We have no option. When we call him Lord, do we actually believe that? Do we actually believe that we should do what he says and that that’s a good thing, not just for us but also for the church. This is what the Lord does. He delegates his authority to imperfect people who have a perfect word to guide them in how to do all of this.

Heavy stuff. But this is literally what Jesus sent his disciples to do in the world. And that’s us. Reach the nations with the gospel, see them baptized, disciple them; and when one starts to wander, we go after them. Come back. Come back. Come back. And if they won’t come back, we give them over to what they want to do, and we pray all the while, Lord, bring them so low that they know they can turn back and come to your grace. Lord, bring them back to us. Bring them back to us. Bring them back to us.

That’s what we do. And not enough places do that. This is what we have to do. If we seriously love one another, this is what we’ll do. John’s Great Commission tells us what Jesus expects for us as we go out and live as his representatives.

One of your elders, Brad Penner, has a practice that he does on Christmas Eve or shortly after. Somewhere around this time. Brad, I’m giving away your secret, but it’s a great sermon illustration, so forgive me. Brad sits by the fire and he reflects. At the end of the year he just sits and reflects on the past year. He just sits and thinks about his year, his life. And I’m sure as he thinks, he’s thinking about changes to be made. Things like that.

I think that in light of the Great Commission and the fact that we came to it the day before a new year, it’s good for us to sit and reflect. How am I living as a Great Commission disciple? As a disciple that’s been commissioned by God?

And I like to think of the Christian life in kind of three categories. My own life before the Lord. Do I need to grow in gentleness like Christ? Am I too impatient, angry, proud? What’s in between me and God that I need to confess and that I need to work on putting Christ on? What is there in my life, what character trait?

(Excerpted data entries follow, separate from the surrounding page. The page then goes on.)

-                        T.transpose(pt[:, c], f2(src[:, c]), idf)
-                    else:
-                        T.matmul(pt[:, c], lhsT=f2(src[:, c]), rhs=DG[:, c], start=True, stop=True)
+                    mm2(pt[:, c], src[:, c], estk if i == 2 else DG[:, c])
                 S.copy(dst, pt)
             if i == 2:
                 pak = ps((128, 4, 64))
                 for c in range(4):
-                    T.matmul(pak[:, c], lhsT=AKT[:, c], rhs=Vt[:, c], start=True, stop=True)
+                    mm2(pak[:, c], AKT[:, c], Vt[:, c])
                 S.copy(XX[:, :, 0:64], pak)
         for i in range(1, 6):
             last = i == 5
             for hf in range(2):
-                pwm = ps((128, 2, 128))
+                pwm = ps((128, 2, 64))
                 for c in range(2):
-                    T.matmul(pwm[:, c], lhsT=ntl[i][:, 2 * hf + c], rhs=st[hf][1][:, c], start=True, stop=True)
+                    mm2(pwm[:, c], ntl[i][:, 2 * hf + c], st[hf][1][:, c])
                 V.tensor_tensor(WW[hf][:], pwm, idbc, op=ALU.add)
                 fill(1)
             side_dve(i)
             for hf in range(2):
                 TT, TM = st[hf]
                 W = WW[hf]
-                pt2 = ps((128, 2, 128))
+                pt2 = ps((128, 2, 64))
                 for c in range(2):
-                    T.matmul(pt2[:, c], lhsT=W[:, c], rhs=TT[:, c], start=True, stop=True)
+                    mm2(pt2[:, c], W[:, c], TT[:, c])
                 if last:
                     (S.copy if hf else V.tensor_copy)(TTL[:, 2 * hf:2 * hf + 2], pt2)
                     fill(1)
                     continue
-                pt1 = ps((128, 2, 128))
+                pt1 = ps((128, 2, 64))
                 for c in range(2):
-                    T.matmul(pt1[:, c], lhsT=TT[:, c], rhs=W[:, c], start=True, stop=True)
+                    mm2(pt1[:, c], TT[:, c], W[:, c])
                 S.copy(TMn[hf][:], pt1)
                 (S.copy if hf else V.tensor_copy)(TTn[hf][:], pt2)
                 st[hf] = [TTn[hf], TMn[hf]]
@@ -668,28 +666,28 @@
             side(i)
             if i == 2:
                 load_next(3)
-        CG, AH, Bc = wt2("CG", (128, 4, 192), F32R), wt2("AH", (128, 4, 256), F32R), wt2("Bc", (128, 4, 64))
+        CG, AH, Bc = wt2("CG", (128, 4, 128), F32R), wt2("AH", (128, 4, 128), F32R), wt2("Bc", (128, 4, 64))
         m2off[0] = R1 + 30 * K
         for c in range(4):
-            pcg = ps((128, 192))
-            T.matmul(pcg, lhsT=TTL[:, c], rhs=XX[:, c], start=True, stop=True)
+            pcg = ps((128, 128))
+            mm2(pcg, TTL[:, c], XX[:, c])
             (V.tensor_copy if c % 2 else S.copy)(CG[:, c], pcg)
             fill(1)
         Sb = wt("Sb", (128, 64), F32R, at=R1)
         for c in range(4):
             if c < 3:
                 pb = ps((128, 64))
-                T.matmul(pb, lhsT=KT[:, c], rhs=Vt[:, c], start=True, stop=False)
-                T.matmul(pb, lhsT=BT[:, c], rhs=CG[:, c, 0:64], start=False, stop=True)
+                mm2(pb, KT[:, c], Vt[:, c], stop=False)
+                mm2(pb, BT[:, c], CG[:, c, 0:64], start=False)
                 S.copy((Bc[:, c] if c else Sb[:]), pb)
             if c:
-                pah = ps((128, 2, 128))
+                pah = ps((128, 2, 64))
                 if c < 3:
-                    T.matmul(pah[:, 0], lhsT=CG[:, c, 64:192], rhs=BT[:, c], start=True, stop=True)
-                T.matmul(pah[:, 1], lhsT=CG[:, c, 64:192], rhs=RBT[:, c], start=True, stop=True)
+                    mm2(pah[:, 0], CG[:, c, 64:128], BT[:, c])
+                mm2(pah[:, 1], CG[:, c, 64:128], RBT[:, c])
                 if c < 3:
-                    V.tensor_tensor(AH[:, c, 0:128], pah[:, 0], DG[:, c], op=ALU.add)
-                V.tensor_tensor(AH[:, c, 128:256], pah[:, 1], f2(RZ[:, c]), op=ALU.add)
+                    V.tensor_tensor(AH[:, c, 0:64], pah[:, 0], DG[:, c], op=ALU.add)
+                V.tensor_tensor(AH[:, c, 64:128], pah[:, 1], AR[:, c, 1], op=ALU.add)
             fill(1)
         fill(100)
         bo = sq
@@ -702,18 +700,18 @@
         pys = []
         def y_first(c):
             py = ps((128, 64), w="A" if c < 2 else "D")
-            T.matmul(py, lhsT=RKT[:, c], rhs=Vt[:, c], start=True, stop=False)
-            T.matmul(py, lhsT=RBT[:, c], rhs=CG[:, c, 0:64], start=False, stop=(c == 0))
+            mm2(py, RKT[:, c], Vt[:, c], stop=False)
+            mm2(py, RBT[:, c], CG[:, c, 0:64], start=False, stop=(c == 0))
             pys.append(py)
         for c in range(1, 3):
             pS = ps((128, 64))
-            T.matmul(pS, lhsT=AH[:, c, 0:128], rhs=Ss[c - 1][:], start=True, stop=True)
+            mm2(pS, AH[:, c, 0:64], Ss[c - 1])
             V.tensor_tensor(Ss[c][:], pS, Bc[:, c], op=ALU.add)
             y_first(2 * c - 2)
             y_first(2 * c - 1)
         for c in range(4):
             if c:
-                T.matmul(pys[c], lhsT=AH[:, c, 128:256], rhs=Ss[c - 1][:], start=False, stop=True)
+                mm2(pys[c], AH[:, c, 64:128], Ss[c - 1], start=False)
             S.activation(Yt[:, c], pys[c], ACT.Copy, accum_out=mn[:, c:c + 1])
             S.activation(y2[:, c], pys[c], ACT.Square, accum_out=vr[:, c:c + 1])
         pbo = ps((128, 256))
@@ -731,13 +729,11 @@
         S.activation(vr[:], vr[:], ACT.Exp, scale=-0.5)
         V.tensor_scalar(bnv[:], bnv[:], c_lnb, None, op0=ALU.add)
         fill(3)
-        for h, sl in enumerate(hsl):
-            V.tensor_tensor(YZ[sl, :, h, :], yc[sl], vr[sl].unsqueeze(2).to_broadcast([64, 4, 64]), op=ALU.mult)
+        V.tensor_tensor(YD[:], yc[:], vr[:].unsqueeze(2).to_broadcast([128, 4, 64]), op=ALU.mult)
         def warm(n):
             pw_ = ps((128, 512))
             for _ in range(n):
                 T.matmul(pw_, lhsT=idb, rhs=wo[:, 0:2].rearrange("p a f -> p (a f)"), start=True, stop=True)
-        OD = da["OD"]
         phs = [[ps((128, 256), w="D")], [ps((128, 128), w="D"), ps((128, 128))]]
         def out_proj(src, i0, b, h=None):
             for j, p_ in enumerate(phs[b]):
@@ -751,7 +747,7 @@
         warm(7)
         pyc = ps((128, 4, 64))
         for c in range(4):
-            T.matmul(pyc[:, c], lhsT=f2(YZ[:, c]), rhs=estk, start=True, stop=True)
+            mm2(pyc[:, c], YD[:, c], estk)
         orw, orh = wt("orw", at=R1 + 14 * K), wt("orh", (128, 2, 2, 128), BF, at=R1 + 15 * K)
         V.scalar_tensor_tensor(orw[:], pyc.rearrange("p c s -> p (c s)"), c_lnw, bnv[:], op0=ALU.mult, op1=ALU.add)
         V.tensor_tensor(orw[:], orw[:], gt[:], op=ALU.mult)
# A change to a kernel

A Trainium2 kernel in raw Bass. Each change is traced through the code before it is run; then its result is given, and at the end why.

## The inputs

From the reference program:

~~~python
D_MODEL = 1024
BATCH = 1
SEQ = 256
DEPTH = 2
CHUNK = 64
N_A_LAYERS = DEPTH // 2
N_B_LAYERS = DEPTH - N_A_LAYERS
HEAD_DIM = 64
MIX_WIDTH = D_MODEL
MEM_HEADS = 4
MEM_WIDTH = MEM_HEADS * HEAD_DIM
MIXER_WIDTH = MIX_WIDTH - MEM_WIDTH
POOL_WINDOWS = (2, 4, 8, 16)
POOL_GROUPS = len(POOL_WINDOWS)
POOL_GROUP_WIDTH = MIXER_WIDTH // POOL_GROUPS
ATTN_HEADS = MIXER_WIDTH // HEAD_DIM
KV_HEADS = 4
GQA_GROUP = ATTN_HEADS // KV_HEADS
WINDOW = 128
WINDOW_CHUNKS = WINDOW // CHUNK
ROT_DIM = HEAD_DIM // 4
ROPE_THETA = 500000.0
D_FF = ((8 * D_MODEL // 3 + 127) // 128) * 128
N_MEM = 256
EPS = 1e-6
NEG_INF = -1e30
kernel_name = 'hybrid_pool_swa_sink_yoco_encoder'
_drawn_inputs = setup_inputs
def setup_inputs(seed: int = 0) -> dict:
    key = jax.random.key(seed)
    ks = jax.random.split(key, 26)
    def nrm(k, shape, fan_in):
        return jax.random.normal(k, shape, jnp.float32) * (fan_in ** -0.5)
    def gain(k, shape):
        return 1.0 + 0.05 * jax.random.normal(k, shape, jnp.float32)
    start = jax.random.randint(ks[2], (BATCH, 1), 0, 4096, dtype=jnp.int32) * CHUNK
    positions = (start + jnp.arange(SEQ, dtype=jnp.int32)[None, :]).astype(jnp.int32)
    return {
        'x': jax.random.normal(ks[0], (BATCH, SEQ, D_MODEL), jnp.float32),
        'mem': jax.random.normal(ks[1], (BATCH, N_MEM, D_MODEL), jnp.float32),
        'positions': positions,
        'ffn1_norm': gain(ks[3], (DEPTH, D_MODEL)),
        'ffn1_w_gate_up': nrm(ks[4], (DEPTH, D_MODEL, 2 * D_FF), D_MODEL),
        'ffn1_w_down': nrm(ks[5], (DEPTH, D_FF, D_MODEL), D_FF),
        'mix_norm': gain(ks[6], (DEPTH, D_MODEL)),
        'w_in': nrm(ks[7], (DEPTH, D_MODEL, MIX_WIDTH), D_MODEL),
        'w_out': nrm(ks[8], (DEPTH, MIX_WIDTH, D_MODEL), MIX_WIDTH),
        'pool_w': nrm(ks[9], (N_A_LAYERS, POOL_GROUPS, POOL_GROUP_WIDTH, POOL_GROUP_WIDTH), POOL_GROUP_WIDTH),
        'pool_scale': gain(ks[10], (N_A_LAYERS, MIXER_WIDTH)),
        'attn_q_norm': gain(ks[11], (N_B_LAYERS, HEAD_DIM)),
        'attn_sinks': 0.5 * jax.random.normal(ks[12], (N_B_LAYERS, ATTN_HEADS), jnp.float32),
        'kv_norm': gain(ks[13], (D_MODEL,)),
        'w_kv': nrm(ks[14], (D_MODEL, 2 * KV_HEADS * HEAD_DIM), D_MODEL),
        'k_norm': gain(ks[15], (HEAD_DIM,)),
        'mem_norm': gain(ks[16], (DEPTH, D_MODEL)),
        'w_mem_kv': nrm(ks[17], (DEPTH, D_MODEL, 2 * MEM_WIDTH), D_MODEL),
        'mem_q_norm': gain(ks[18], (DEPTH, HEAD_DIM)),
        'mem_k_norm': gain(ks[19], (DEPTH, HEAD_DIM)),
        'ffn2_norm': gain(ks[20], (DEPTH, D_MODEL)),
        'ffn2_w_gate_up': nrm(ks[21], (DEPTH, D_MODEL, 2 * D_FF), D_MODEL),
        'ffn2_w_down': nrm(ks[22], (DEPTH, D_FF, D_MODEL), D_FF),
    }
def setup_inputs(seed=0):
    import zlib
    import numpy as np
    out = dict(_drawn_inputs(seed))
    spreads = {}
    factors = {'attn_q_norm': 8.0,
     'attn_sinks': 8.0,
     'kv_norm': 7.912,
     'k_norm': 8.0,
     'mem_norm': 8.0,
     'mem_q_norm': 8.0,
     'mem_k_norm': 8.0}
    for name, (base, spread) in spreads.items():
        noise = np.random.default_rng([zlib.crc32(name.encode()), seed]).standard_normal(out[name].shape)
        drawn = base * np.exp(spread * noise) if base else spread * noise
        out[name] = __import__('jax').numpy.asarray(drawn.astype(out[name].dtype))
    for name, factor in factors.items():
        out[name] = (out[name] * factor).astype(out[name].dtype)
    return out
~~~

But it’s not just that, because I think a lot of people think about Christianity just in those terms. So God expects us to live holy before him and to grow. But there’s a second area. How do I live before the lost? There’s a reason I’m not in heaven yet. It’s to be his representation on earth. How am I doing with that? Am I fearful of persecution? Am I just saying the nice parts about the gospel and not saying the tough parts because I’m nervous? Am I not even preaching the gospel or even praying to be given an opportunity to preach the gospel to people? How’s my evangelism with the world?

So how’s my character growing, my Christlikeness growing before God? How’s my relationship to the world? And thirdly, how’s my relationship with my church? He’s given me a gift to use. Am I using it effectively? Am I using it as he would want me to use it? Am I helping build the church up or am I hurting the church?

And those are really the categories of a Christian life. You, the Father; you, the lost; and you, the church. And I think it’d be great to take time to reflect on how we’re doing in those areas. How are we living as Great Commission disciples in those areas?

So I invite you to take a page out Brad Penner’s book. That’s always a good thing to do. But reflect on that. Ask the Lord to make you a Great Commission disciple. May this, may 2018 be the year where we represent Chris more faithfully than we ever have. Would that be a good prayer to pray? I think that’d be a great prayer to pray. Let’s do that.

Father, we want to be all that you intend us to be on this earth. This time that you’ve given us, this culture that you’ve put us into, these skills and abilities that we have, the resources that we have, let us throw all of those together and use us effectively to be your representation on earth.

Lord, we’re asking boldly that this would be the greatest year of influence in our own personal lives and in the life of our church for your Son’s glory. We pray this in his name. Amen.